Section I of this article briefly describes the emergence and development of the "no endorsement" test. Section II then seeks to show that the test is deficient as doctrine, and thus incapable of providing the clarity and coherence that current doctrine so sorely lacks. Section III considers various likely theoretical justifications for the "no endorsement" proposal, including the justification advanced by Justice O'Connor, and concludes that these justifications, like the test itself, are seriously flawed. This conclusion provokes a question: If the "no endorsement" test is doctrinally deficient and without theoretical justification, why has it elicited such widespread enthusiasm? Section IV attempts to answer this question by depicting the "no endorsement" test as an expression of the long-standing yearning to achieve governmental "neutrality" in matters of religion, and in particular of recent proposals which seek to avoid past failures by focusing upon "symbolic" rather than actual or "substantive" neutrality.
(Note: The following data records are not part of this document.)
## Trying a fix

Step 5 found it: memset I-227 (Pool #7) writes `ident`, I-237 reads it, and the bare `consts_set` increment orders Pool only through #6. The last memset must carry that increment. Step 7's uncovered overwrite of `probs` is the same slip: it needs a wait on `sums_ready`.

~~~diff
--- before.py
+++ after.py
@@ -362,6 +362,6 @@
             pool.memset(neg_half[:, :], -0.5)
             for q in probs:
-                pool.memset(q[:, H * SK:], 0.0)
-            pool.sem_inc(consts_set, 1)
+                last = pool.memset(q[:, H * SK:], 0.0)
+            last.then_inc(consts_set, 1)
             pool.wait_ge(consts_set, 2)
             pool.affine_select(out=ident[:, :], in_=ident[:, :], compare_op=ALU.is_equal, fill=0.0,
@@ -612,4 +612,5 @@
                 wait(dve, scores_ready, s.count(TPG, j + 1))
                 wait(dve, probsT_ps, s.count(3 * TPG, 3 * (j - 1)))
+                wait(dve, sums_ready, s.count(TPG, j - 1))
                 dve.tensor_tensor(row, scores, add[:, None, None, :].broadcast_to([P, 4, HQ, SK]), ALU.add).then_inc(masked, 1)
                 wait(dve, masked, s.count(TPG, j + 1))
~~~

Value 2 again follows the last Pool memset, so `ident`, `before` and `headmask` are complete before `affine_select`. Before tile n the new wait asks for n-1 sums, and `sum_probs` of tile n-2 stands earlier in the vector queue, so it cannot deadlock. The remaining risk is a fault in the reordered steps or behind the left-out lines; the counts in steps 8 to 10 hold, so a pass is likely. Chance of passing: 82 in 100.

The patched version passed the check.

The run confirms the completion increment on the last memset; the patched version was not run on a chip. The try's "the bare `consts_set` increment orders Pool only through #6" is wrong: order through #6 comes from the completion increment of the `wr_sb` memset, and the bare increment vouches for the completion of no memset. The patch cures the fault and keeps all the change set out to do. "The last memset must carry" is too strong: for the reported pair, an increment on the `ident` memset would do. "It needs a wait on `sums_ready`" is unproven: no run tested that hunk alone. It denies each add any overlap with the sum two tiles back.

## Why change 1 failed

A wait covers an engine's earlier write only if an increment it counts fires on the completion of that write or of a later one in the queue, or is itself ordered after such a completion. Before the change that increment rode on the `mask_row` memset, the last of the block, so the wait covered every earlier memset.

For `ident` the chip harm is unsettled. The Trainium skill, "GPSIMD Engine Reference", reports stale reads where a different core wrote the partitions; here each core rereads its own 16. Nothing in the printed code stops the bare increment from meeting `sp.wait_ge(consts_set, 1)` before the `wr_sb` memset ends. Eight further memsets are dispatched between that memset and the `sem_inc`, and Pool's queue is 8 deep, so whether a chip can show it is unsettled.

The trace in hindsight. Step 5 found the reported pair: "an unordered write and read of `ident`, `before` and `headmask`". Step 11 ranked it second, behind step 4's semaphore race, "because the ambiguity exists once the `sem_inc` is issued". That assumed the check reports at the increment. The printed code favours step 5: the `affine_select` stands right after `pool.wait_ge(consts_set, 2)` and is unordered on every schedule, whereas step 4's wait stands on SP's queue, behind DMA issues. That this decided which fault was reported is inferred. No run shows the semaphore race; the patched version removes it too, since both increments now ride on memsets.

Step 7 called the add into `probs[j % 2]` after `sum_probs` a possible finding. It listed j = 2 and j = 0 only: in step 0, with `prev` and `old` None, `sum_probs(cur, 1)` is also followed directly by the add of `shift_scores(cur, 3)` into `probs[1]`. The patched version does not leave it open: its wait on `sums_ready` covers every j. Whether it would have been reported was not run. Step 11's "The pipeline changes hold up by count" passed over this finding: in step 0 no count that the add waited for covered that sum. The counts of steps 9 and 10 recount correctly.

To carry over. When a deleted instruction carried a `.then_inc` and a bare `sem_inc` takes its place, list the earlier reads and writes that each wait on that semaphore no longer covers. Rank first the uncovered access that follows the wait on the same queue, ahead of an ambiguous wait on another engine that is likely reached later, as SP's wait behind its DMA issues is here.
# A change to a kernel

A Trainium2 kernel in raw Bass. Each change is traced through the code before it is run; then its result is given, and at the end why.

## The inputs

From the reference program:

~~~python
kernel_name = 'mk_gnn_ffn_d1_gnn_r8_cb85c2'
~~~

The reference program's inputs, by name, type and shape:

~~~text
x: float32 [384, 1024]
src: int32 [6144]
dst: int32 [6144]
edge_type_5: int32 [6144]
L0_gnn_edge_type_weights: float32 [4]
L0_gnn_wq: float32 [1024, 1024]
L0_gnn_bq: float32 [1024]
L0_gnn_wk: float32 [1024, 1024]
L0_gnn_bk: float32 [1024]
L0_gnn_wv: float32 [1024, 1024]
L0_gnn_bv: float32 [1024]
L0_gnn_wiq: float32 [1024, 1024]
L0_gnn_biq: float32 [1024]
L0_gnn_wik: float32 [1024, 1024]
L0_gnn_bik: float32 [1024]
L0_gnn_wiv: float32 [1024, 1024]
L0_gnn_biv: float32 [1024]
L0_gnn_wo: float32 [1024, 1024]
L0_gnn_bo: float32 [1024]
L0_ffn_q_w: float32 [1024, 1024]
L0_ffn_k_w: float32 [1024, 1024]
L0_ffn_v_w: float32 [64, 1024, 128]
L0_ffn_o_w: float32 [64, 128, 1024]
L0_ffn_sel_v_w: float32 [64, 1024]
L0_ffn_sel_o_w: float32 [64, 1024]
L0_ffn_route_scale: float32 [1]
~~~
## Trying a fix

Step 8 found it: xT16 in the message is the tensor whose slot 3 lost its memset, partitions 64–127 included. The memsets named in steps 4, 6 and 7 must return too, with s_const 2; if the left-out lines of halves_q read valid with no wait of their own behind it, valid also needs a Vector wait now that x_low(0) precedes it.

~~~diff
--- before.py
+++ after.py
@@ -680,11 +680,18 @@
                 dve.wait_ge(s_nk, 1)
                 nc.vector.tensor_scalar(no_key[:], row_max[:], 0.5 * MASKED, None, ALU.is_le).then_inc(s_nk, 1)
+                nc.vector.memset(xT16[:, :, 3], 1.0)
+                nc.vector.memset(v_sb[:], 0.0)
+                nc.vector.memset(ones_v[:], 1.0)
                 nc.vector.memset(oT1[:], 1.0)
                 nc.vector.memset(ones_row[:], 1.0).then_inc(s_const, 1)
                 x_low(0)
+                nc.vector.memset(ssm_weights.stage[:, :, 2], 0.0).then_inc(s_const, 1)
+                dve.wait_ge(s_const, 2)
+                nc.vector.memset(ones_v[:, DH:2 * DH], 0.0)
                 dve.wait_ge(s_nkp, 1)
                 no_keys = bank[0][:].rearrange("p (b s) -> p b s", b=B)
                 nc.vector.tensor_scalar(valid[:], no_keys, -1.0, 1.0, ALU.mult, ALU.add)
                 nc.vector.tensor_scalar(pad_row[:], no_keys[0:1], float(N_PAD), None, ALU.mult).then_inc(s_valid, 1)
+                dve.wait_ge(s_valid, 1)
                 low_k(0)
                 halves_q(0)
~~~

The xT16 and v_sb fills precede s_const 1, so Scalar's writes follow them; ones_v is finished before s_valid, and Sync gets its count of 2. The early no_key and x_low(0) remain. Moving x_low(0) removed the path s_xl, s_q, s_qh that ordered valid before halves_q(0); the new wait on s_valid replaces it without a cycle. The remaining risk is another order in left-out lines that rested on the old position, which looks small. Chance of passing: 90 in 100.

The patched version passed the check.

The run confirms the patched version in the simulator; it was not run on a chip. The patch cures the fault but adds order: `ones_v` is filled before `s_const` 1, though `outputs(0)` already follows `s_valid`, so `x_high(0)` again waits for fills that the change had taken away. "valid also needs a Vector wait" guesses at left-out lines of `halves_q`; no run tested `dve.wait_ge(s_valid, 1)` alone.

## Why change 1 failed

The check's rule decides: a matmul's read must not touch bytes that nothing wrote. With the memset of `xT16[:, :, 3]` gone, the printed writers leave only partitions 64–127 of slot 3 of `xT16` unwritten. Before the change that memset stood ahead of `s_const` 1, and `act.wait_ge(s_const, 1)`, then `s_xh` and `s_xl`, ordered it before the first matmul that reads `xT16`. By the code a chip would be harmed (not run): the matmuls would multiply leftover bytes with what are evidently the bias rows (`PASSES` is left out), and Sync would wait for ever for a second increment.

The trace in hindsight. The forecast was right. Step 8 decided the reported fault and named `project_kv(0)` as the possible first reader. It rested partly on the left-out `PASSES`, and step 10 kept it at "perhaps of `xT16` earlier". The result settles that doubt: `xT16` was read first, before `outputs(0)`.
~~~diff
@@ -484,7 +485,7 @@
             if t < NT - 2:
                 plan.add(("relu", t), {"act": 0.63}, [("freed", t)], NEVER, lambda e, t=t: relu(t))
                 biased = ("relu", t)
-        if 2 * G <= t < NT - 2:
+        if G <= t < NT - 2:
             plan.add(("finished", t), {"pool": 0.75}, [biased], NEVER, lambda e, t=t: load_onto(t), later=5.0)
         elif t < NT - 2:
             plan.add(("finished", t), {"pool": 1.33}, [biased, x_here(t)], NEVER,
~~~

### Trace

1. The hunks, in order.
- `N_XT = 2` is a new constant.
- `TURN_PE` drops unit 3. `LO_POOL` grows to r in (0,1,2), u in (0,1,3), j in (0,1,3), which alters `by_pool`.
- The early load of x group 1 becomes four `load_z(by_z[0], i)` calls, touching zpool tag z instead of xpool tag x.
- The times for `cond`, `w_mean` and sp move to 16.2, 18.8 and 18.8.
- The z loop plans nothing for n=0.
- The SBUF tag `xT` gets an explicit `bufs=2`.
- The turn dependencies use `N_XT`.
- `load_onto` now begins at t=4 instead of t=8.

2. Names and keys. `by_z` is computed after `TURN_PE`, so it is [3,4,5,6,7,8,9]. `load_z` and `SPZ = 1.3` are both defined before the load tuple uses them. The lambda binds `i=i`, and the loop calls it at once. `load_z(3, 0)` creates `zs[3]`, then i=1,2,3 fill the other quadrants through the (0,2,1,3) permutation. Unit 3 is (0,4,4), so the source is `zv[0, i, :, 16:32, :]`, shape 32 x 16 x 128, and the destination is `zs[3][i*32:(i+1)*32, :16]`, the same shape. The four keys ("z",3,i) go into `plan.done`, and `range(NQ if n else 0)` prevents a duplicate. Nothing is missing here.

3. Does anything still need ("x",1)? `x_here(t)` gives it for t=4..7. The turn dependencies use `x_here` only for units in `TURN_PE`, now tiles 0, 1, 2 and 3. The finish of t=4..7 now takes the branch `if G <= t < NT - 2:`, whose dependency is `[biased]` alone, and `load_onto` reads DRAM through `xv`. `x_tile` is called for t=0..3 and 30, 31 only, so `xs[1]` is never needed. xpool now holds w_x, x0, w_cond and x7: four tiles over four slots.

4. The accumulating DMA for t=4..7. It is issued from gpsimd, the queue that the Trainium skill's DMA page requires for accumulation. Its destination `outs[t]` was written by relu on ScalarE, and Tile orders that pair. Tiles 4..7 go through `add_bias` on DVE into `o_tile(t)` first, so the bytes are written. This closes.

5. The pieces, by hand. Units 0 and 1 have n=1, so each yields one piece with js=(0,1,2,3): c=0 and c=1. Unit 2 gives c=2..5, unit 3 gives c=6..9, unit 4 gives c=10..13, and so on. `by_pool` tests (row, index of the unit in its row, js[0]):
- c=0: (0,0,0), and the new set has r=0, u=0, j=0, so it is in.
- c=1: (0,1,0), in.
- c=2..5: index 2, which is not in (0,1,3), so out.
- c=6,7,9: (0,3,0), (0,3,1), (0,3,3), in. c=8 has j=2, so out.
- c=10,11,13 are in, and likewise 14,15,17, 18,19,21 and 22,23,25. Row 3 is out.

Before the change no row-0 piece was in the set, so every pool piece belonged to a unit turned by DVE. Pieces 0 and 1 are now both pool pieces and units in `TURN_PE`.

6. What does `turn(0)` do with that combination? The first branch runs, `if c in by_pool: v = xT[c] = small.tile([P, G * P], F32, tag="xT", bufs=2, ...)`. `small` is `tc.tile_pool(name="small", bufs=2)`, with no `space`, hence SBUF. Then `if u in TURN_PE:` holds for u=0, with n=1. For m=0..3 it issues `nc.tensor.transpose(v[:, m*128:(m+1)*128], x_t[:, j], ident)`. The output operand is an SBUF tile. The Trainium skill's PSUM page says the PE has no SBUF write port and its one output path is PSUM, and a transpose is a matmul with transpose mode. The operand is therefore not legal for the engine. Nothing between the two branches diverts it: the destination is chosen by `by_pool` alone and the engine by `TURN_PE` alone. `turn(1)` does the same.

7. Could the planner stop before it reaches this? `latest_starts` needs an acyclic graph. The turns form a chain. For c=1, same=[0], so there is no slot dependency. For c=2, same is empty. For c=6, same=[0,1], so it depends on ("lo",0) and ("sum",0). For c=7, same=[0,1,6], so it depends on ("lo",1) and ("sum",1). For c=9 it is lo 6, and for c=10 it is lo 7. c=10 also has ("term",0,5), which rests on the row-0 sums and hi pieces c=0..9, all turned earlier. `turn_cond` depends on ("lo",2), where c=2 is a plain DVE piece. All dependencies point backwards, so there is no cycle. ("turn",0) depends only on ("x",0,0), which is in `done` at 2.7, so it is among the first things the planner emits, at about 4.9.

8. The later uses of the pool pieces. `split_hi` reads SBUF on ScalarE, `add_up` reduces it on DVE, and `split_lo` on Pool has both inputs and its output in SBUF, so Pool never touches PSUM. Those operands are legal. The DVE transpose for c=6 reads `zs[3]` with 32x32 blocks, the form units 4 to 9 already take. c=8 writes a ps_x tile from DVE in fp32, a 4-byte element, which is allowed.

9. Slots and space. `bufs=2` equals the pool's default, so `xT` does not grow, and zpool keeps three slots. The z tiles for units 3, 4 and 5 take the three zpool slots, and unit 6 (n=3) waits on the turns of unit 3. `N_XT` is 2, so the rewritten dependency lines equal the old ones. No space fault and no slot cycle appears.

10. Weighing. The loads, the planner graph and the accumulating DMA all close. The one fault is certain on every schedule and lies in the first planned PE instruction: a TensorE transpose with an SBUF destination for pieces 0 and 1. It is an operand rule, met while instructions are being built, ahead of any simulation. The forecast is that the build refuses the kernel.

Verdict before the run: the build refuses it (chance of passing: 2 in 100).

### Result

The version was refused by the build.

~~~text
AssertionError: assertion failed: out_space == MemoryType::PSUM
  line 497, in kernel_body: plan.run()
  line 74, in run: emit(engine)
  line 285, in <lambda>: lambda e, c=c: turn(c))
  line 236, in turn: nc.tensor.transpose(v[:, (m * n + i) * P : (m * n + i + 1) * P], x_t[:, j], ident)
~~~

To explain its appeal, however, is not to justify the test. Section V of this article shows the futility of attempting to avoid contradiction and incoherence by seeking neutrality in symbolism and perceptions. The article concludes that the defects of the "no endorsement" test, and of the jurisprudence of symbolism, manifest the emptiness of neutrality as a guide to church-state relations. The problem is not that the concept of neutrality is false, meaningless, or inapplicable to establishment doctrine, but rather that the concept is purely formal and parasitic - and thus incapable of generating substantive solutions to establishment problems. If the "no endorsement" test ultimately offers cause for hope, therefore, the hope is that the test's deficiencies, once perceived, will prompt jurists and scholars to leave behind what has proven to be a doctrinal dead end and tum their attention to exploring more promising avenues that may lead toward an adequate establishment doctrine.